PRÄSIDENTSCHAFTSWAHL Köhler hat das Amt des Bundespräsidenten anders interpretiert als seine Vorgänger. Das politische Berlin, das er zunächst erzürnte, hat sich mit dem Machtlosen arrangiert. Beim Volk ist er beliebt, obwohl er sich mit dem Basiskontakt schwertut

Bundesversammlung

■   Am 23. Mai 2009 wählen 1.224 Wahlmänner und -frauen der Bundesversammlung einen der vier Kandidaten für das Amt des Bundespräsidenten.

■ Horst Köhler will für eine zweite Amtszeit kandidieren. Die SPD hat die Politikwissenschaftlerin Prof. Dr. Gesine Schwan vorgeschlagen. Die Linke schickt den Schauspieler und Theaterregisseur Peter Sodann ins Rennen. NPD und DVU nominierten Frank Rennicke als Kandidaten.

■ Im ersten und zweiten Wahlgang ist die absolute Mehrheit erforderlich. Erst im dritten Wahlgang genügt die relative Mehrheit zur Wahl des Bundespräsidenten.

AUS BERLIN UND MAGDEBURG RALPH BOLLMANN

Jianguo Hong sagt es, als wäre nichts dabei. „Der das Land aufbaut“, bedeute sein Vorname wörtlich übersetzt, erklärt der Chinese. Es klingt, als hätten ihn die Leute aus dem Präsidialamt nur wegen seines Namens herbestellt. Oder als habe Sachsen-Anhalts Ministerpräsident Wolfgang Böhmer (CDU) den hohen Besuch aus Berlin nur deshalb hergelotst, damit er hier auf Hong trifft.

Beides stimmt nicht. Jianguo Hong arbeitet wirklich bei der Firma FAM Förderanlagen Magdeburg, er ist für die Betreuung von Großprojekten in Asien zuständig.
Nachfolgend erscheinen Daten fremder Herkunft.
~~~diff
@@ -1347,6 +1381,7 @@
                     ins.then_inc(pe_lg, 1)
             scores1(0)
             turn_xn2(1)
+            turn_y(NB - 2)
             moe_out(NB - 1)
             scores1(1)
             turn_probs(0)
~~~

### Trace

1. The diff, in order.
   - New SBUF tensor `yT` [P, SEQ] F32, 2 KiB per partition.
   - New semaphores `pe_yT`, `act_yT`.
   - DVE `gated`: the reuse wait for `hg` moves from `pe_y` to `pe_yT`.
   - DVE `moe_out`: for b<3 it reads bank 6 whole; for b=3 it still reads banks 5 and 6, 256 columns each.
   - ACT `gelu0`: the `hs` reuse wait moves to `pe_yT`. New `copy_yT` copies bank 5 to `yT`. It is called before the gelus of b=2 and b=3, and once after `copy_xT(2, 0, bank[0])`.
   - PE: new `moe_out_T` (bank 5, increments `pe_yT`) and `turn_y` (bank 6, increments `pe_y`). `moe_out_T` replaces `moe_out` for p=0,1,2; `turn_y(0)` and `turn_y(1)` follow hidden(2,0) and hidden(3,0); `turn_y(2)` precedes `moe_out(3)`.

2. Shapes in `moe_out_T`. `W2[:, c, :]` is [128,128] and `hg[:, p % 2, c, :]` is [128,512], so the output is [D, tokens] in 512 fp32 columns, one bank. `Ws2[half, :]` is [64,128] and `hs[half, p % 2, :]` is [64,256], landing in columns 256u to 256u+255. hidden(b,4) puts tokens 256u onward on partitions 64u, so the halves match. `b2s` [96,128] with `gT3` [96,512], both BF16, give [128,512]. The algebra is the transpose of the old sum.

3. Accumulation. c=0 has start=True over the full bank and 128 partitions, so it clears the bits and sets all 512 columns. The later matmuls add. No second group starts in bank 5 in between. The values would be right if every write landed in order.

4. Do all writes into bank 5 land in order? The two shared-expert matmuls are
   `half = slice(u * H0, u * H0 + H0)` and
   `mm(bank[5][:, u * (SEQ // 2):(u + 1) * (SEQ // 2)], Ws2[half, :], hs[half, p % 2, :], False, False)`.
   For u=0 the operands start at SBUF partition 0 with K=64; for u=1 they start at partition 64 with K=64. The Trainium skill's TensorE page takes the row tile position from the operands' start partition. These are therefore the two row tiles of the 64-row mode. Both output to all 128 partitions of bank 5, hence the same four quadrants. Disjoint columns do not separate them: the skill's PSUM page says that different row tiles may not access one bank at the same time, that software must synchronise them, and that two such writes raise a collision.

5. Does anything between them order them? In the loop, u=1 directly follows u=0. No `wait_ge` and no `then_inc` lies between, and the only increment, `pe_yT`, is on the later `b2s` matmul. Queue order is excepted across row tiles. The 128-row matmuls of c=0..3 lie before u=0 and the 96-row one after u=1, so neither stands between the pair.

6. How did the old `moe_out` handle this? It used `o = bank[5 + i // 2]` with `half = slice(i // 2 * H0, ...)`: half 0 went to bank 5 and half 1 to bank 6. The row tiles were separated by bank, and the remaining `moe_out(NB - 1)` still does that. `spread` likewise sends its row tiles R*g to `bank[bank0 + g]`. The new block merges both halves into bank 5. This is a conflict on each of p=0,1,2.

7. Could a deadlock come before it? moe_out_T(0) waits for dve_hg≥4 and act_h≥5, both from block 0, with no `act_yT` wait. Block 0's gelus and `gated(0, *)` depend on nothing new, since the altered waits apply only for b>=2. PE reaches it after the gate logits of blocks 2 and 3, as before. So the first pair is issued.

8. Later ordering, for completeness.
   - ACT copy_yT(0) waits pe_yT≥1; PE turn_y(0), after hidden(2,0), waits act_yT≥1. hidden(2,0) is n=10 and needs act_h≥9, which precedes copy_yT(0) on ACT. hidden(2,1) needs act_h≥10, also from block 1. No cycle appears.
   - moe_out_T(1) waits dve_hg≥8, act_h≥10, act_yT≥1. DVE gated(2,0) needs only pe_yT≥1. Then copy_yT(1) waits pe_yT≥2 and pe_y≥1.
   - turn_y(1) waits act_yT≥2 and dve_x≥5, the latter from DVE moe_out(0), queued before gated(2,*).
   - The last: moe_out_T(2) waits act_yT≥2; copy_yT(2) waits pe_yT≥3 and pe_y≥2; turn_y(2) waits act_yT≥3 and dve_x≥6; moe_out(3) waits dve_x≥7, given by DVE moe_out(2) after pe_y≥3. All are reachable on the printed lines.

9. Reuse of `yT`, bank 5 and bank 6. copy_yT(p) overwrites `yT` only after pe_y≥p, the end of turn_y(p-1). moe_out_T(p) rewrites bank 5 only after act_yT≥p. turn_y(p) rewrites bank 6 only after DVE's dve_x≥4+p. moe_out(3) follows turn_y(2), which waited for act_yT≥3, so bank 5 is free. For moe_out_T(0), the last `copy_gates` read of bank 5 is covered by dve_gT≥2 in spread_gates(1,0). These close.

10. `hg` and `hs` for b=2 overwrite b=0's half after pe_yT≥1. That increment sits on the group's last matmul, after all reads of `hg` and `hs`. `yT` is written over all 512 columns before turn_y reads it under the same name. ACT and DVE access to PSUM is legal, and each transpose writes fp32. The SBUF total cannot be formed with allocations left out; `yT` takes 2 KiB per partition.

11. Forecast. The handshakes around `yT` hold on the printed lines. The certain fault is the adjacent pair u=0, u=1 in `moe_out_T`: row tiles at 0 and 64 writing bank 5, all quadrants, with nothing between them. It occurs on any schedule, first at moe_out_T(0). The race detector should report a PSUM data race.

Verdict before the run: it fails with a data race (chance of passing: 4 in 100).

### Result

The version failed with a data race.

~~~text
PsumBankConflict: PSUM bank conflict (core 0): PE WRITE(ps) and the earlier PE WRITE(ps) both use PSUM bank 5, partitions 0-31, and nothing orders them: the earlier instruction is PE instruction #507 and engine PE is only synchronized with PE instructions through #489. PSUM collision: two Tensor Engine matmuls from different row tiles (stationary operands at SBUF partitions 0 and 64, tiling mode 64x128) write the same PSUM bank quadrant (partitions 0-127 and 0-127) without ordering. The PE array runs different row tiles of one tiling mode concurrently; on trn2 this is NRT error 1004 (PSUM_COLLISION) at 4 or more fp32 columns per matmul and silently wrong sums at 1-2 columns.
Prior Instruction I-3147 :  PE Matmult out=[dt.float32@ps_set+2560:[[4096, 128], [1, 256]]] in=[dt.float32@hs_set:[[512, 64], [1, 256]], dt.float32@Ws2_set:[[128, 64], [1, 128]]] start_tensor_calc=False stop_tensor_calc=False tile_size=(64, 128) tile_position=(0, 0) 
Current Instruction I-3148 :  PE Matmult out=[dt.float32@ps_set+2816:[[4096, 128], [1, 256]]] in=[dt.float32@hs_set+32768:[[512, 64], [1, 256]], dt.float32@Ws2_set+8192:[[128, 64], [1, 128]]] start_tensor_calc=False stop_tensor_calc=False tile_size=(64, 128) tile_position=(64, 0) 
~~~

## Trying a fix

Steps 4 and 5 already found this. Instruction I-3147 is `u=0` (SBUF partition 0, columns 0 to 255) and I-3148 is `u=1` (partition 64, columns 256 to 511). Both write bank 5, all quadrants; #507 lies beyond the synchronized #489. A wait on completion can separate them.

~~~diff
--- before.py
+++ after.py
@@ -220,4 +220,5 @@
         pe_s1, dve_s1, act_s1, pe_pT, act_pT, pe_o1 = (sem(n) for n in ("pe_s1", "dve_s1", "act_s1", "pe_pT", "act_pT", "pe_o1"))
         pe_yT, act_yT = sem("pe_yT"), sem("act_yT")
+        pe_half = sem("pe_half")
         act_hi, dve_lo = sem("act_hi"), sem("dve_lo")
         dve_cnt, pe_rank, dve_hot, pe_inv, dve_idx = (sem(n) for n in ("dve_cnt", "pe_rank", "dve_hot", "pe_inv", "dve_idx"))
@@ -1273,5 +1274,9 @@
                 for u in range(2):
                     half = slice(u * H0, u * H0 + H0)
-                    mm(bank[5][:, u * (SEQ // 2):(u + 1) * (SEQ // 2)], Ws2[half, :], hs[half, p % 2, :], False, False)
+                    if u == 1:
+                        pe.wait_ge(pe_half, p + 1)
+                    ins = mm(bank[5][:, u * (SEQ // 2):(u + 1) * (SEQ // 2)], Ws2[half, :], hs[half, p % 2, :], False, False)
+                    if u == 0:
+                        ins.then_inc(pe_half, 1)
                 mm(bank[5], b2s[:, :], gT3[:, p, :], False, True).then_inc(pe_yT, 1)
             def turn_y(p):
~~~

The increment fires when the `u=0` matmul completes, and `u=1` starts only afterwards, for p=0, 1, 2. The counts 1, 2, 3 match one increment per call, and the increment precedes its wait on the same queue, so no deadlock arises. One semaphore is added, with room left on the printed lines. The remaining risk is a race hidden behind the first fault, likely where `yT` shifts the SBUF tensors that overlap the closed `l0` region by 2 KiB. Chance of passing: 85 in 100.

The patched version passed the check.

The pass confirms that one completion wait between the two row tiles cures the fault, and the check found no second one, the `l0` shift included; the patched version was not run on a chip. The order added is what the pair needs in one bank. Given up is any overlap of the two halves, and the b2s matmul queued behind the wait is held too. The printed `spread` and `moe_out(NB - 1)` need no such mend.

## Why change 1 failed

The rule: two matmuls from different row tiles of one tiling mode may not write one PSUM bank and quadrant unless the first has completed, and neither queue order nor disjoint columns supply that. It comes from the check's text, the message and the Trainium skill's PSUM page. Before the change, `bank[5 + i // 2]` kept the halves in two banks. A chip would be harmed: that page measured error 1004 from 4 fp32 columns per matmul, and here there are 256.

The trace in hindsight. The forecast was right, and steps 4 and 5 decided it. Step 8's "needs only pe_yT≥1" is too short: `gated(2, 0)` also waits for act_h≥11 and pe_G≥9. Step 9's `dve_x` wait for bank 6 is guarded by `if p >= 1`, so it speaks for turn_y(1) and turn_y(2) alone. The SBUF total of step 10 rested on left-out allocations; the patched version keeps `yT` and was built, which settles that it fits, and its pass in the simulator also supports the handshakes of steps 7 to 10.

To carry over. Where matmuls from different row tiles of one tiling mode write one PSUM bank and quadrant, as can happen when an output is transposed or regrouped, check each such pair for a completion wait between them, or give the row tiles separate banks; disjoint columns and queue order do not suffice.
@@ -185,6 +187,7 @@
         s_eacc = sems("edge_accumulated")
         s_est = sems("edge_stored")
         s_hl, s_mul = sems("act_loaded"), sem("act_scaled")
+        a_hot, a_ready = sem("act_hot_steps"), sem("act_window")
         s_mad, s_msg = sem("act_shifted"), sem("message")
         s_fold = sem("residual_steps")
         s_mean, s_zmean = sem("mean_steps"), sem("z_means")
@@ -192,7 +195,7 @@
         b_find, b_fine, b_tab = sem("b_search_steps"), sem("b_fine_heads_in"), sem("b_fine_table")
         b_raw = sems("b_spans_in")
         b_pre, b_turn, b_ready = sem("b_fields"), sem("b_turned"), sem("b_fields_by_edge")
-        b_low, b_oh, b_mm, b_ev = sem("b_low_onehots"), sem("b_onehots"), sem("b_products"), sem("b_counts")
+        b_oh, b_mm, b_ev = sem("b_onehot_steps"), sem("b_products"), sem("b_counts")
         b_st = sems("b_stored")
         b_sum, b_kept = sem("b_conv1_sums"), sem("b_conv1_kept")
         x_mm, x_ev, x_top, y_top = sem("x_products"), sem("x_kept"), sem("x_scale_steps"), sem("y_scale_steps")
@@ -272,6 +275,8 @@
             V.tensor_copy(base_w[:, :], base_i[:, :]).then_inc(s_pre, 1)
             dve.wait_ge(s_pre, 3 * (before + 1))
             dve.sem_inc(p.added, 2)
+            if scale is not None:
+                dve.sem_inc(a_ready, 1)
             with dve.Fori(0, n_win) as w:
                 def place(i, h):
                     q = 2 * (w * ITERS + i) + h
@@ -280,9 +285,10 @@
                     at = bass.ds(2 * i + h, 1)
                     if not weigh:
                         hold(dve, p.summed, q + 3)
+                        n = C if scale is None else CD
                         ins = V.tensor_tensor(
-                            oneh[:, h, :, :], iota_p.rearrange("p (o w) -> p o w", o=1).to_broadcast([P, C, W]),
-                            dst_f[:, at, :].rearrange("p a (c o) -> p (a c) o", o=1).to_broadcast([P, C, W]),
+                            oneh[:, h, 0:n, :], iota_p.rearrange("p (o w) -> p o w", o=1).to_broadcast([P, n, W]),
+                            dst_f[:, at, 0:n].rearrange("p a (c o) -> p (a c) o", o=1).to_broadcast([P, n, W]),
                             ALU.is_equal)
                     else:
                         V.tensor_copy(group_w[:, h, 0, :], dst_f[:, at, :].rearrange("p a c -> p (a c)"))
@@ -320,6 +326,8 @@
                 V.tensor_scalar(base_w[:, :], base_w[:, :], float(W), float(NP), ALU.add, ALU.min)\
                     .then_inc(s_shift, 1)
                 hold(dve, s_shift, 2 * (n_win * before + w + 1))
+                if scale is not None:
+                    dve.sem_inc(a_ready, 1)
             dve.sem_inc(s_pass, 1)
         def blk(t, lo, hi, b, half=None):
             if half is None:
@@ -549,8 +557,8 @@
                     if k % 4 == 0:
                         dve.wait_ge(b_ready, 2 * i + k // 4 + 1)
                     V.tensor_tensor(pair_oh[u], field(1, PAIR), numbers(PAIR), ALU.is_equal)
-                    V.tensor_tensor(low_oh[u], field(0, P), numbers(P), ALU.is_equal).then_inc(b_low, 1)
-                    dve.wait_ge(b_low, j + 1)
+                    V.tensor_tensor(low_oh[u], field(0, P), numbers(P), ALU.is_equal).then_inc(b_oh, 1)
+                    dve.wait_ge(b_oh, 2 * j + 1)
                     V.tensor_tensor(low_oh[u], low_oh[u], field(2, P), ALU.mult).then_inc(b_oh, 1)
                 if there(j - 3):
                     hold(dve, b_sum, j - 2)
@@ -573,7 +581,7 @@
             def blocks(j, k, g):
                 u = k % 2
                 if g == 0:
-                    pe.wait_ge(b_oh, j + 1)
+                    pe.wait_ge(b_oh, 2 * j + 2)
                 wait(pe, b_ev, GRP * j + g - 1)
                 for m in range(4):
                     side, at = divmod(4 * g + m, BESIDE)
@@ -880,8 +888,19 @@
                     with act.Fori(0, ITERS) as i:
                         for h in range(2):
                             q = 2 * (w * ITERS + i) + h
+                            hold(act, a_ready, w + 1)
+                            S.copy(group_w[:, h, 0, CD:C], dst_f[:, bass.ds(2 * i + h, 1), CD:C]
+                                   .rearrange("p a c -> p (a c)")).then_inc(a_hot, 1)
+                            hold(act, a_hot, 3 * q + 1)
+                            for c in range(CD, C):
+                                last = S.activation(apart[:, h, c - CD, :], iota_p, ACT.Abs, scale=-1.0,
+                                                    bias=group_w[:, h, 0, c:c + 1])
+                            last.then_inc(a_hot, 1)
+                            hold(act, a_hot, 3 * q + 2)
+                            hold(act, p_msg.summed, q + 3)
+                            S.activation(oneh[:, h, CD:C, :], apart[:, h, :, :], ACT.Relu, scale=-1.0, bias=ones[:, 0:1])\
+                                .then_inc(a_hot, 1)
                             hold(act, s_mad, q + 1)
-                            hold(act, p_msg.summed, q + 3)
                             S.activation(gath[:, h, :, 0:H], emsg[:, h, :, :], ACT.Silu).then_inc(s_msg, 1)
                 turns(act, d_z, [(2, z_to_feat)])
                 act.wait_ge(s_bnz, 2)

Der exportstarke Betrieb, der Kohlekraftwerke oder Hafenanlagen ausrüstet, gilt längst als einer der wenigen Vorzeigebetriebe in dem strukturschwachen Bundesland. Schon der frühere Ministerpräsidenten Reinhard Höppner führte in seinem letzten Wahlkampf den damaligen Kanzler Gerhard Schröder hierher. Das war vor sieben Jahren.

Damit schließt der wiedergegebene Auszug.